İçimizin sızlayan yarasını zaman kurutsun istemiyorum. 
Zamana meydan okuyabilecek kadar güçlü bir yarayla bağlandığımızdan emin olmay yeğliyorum.
Çünkü hâlâ aramızda bir organ meselesi var,
bir kan akışı,
ya da bir coğrafya kaderdaşlığı,
ne dersen,
nasıl bilirsen.

15 Ağustos 2018

"akıp geçmişsem, gidip gelmişsem"


Zaman geldi.
Gelmiş,
geçmiş.
Oysa geçmiş, hiç geçmeyen bir yara gibi.
Geçip de gitmez gibi.
Gitmiş,
mi.
İzi bile mi.
Gidecek gibi olan her şey gibi,
hiç beklememiş
mi?
ben dahil.
sen dahil.
biz hariç.
 

3 Ağustos 2018

zamanın dışında,


Son hatırladığım şey o bahar akşamı değil. Yazdan kalma bir gün. Kilometrelerce yokuş çıkıp, hissettiklerimle birlikte hızlıca indiğim o uçurum sonundaki denizin yosunlu rengi. 

Kimsesiz bir İstanbul köşesi, kendimi sevmeye hazırladığım bir roman, ve o an hatırladığım başka bir yaz günü. Bu kez bir İstanbul köşesi değil. 

Sazlıkların diplerinde kokolozların dizildiği bir günbatımı. Hücrelerimdeki hareketi, somut olarak duyumsamamı sağlayan başka bir su. Kimbilir başka kimin hatırası. Şimdi. 

Belleğimle fotoğrafını çektiğim kimi şeyler var. Rafta gözüme çarptıkça kalbime çizik atan kitap sırtları. 
"Garlar, garajlar, havaalanları, kavuşmaklar, ayrılmaklar"
Şehirler, şehirden uzaklıklar.

Son hatırladığım o yazdan kalma gün, hiçbir şey olmadan her şeyin bir anda olduğu bir milat sanki.

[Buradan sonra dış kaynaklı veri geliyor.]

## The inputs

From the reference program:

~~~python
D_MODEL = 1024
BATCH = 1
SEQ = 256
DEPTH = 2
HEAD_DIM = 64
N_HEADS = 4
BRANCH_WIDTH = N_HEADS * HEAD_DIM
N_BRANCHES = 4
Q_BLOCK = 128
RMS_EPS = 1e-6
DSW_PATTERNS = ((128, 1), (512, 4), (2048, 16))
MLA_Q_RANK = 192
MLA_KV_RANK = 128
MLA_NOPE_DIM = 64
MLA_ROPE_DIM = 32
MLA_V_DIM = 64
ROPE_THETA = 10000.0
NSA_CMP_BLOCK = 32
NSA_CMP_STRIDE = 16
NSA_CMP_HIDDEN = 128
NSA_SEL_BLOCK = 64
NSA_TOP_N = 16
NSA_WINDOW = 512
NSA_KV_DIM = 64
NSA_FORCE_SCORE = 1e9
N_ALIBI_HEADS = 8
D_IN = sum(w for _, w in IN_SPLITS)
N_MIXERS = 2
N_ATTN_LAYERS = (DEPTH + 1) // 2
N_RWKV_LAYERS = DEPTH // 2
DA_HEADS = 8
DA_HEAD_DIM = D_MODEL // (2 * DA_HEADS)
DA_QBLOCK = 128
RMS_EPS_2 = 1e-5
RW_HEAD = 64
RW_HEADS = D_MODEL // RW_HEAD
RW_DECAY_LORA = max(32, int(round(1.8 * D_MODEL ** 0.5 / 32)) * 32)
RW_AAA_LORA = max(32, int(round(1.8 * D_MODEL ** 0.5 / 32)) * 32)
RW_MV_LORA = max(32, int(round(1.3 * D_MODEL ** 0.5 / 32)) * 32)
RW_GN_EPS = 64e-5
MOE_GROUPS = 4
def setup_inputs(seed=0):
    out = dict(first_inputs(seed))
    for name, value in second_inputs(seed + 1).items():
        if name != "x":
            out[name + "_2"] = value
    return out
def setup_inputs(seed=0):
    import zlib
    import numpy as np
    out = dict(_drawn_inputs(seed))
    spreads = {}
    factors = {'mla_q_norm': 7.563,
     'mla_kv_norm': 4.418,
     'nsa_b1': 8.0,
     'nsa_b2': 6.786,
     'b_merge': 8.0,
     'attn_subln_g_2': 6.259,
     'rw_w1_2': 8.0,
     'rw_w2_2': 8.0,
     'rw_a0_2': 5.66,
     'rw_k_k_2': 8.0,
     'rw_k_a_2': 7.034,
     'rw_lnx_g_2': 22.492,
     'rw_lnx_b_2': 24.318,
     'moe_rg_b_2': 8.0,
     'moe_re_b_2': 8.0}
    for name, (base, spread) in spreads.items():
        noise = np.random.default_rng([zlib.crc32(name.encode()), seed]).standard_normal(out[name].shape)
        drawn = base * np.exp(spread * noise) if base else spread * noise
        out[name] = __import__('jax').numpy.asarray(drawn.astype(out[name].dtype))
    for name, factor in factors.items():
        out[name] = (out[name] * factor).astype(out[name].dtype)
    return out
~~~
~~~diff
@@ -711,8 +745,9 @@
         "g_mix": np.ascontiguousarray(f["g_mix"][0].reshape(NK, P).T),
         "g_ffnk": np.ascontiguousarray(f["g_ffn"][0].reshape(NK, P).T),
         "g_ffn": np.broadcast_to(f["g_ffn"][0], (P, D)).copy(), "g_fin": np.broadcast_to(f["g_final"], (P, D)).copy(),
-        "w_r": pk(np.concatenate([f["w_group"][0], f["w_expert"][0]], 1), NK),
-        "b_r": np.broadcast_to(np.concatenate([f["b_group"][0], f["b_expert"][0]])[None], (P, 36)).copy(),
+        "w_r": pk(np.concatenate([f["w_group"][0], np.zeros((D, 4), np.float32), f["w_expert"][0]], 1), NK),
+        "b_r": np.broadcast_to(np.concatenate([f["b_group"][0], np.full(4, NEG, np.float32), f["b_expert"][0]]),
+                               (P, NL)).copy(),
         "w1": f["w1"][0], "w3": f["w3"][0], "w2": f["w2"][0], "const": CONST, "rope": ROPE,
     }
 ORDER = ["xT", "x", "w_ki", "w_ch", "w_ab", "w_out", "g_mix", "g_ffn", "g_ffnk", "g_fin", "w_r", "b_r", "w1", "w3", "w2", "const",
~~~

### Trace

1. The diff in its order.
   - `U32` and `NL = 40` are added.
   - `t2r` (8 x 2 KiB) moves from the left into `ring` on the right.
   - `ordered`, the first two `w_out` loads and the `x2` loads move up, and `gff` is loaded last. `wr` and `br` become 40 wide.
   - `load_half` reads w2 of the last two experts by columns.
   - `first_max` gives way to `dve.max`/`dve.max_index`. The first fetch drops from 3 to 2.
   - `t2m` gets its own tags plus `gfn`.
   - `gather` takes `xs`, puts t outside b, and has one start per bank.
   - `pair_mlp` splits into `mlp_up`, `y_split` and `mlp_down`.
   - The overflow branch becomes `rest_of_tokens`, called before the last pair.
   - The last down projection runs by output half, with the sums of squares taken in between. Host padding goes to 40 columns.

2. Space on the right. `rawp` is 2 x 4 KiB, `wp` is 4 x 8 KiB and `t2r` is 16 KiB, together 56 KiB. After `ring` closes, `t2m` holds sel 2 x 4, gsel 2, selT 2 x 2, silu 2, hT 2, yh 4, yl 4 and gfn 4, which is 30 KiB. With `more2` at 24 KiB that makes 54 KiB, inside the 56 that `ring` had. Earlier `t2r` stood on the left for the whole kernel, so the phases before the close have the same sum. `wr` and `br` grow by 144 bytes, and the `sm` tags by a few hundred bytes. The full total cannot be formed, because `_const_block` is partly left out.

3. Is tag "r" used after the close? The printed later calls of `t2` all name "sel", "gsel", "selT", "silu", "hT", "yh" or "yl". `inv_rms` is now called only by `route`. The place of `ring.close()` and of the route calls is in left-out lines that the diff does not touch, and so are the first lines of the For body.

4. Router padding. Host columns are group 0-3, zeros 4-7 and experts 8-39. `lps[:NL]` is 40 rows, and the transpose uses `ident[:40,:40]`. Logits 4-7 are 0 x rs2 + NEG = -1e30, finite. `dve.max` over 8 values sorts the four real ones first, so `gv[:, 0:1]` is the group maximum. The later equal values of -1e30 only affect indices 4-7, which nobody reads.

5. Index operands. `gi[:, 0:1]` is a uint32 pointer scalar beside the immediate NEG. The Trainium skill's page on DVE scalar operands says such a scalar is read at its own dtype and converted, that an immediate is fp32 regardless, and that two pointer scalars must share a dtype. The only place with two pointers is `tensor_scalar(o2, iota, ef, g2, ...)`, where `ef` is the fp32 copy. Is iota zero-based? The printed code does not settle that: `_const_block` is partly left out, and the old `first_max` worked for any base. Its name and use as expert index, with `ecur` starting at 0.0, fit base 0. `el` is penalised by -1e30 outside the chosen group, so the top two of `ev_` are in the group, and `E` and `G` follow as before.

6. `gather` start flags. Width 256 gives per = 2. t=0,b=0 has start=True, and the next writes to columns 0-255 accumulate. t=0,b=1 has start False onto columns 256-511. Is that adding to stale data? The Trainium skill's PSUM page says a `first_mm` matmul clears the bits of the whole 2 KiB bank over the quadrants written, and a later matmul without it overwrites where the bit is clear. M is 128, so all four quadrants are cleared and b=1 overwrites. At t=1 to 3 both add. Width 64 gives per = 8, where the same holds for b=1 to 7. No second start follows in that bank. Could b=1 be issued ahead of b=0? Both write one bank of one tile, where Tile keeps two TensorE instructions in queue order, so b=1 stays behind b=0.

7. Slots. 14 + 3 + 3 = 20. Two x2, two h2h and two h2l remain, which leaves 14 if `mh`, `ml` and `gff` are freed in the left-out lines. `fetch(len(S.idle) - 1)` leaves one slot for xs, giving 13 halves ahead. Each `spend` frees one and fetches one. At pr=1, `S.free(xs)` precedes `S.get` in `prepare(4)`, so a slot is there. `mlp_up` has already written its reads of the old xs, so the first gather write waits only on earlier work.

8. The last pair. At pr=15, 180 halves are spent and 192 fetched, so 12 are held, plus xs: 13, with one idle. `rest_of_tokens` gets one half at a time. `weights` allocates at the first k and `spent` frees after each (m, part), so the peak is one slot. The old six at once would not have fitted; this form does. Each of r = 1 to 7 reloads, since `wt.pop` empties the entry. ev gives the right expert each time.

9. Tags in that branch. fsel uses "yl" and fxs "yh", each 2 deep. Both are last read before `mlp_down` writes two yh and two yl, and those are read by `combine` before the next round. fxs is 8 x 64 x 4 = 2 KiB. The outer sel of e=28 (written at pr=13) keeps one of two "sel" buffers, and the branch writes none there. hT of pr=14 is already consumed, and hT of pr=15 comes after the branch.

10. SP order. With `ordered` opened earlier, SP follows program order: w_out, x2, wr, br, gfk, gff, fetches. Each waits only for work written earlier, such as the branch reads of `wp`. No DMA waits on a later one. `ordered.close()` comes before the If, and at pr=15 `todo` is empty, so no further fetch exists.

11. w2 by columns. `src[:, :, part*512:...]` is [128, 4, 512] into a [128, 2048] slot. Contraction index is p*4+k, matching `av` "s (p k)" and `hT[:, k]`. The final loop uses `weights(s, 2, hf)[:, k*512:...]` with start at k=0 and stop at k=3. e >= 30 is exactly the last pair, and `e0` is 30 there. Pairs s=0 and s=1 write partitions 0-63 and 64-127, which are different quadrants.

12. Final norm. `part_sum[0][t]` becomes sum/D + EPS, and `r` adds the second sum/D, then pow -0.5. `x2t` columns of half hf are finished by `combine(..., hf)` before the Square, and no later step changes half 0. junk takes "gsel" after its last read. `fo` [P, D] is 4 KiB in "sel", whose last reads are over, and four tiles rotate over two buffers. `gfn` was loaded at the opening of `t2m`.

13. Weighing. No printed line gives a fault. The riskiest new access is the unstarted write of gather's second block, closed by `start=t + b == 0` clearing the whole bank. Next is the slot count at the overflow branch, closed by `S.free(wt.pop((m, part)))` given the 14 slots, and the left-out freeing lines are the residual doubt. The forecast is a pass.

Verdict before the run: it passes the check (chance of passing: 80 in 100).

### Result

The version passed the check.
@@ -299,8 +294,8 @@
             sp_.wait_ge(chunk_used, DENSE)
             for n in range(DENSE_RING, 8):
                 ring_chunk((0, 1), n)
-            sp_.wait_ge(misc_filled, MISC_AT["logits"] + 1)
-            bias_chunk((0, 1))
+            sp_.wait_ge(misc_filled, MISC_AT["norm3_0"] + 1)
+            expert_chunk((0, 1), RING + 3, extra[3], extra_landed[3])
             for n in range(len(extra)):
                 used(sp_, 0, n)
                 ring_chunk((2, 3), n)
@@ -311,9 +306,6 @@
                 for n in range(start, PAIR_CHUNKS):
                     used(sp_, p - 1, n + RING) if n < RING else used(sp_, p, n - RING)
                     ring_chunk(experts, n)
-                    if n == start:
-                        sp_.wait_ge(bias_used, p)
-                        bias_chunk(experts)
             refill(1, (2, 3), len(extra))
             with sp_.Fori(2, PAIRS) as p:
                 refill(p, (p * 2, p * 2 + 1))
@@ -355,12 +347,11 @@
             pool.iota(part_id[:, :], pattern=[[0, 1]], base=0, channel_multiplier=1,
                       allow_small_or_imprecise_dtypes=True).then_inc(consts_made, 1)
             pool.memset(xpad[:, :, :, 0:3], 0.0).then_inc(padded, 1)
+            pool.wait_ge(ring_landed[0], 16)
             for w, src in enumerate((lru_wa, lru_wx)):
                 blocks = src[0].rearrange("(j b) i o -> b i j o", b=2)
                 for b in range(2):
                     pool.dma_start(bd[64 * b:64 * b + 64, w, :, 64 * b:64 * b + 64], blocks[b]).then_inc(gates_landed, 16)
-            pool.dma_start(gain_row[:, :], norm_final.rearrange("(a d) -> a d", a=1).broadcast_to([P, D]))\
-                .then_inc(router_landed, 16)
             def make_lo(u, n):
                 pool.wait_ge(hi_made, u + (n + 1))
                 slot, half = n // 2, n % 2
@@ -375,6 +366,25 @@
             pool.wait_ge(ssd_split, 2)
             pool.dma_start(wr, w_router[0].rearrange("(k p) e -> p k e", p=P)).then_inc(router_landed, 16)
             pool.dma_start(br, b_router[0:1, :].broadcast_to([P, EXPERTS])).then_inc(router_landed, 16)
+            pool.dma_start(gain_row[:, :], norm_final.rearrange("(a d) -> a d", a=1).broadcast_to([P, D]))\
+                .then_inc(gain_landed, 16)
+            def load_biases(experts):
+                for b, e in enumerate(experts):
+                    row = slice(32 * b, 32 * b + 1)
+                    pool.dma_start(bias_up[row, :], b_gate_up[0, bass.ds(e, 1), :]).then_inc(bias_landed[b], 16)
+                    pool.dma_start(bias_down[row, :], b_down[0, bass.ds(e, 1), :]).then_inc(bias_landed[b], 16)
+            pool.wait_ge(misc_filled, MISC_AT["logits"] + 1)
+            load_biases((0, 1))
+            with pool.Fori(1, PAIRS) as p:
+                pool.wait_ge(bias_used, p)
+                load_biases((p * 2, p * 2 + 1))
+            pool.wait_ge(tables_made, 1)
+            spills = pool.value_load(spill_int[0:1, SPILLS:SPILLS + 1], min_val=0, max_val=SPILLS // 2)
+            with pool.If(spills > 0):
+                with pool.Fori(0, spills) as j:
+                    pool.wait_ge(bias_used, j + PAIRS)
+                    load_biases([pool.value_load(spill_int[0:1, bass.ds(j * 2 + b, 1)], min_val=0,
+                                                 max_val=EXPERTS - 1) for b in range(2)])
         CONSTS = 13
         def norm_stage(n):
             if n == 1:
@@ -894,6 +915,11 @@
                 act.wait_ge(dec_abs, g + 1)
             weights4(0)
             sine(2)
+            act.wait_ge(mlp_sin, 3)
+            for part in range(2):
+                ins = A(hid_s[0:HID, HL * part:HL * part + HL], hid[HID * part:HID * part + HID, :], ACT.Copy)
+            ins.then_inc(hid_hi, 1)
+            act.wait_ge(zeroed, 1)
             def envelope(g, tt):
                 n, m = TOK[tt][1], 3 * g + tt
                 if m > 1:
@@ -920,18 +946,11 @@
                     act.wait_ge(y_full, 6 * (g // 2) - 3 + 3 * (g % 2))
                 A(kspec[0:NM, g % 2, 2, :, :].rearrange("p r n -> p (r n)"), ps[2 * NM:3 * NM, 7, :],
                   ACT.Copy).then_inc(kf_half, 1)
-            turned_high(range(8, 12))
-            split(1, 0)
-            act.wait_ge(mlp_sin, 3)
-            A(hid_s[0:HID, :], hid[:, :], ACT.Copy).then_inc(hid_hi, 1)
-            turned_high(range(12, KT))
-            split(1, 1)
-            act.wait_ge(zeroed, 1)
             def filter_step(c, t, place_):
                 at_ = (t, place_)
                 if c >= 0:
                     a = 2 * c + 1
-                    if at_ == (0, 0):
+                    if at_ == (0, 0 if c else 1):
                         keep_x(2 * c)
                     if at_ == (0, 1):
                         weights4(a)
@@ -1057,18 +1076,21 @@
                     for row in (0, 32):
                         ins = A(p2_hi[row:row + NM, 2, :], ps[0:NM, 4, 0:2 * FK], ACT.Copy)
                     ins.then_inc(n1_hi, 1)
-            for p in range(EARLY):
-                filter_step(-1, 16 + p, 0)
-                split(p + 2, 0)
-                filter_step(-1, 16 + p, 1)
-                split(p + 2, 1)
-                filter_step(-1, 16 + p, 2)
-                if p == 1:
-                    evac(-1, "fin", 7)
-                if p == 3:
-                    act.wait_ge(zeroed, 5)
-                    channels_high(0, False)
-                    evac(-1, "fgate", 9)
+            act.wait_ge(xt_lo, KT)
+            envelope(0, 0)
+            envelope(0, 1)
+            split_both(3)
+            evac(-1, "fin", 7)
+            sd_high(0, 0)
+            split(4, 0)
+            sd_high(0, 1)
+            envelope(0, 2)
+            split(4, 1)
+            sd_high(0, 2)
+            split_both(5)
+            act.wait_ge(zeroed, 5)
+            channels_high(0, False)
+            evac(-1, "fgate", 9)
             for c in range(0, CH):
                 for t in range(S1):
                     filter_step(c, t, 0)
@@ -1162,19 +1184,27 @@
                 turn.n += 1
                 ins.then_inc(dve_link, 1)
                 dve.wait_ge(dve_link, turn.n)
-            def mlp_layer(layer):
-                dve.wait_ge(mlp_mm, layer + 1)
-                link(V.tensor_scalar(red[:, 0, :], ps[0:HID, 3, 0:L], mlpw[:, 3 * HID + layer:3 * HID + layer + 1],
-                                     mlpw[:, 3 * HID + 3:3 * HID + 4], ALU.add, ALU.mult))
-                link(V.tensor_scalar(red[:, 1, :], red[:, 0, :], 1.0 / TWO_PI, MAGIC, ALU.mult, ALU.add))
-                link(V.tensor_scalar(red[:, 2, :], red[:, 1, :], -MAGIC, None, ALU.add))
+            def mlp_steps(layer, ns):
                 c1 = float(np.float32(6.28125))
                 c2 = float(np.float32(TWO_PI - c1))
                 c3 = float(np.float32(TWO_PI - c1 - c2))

Aslında çok fotoğraf çektim de, bazen kör olsaydım dediklerim yüzünden yokmuş gibi davranıyorum. Karlar, trenler, şarkılar, sevdiğim sokaklar, sevdirdiğim içkiler, sır gibi tuttuğum yazar isimleri hariç değil.*

Sonra, çok korktuğum şeyler de var ve kör olamadığım. 
Lanetli olduğum için kör olamadığım. 

Son hatırladığım şeyler arasında uydurduğum komik şarkılar var. Dilimden sökemedikçe acısıyla dilsiz olmayı dilediğim. Umarım benim unutmayı başaramadıklarım bir yerlerde unutulabiliyordur. Yoksa bir de sağır olmayı dilemem gerekecek.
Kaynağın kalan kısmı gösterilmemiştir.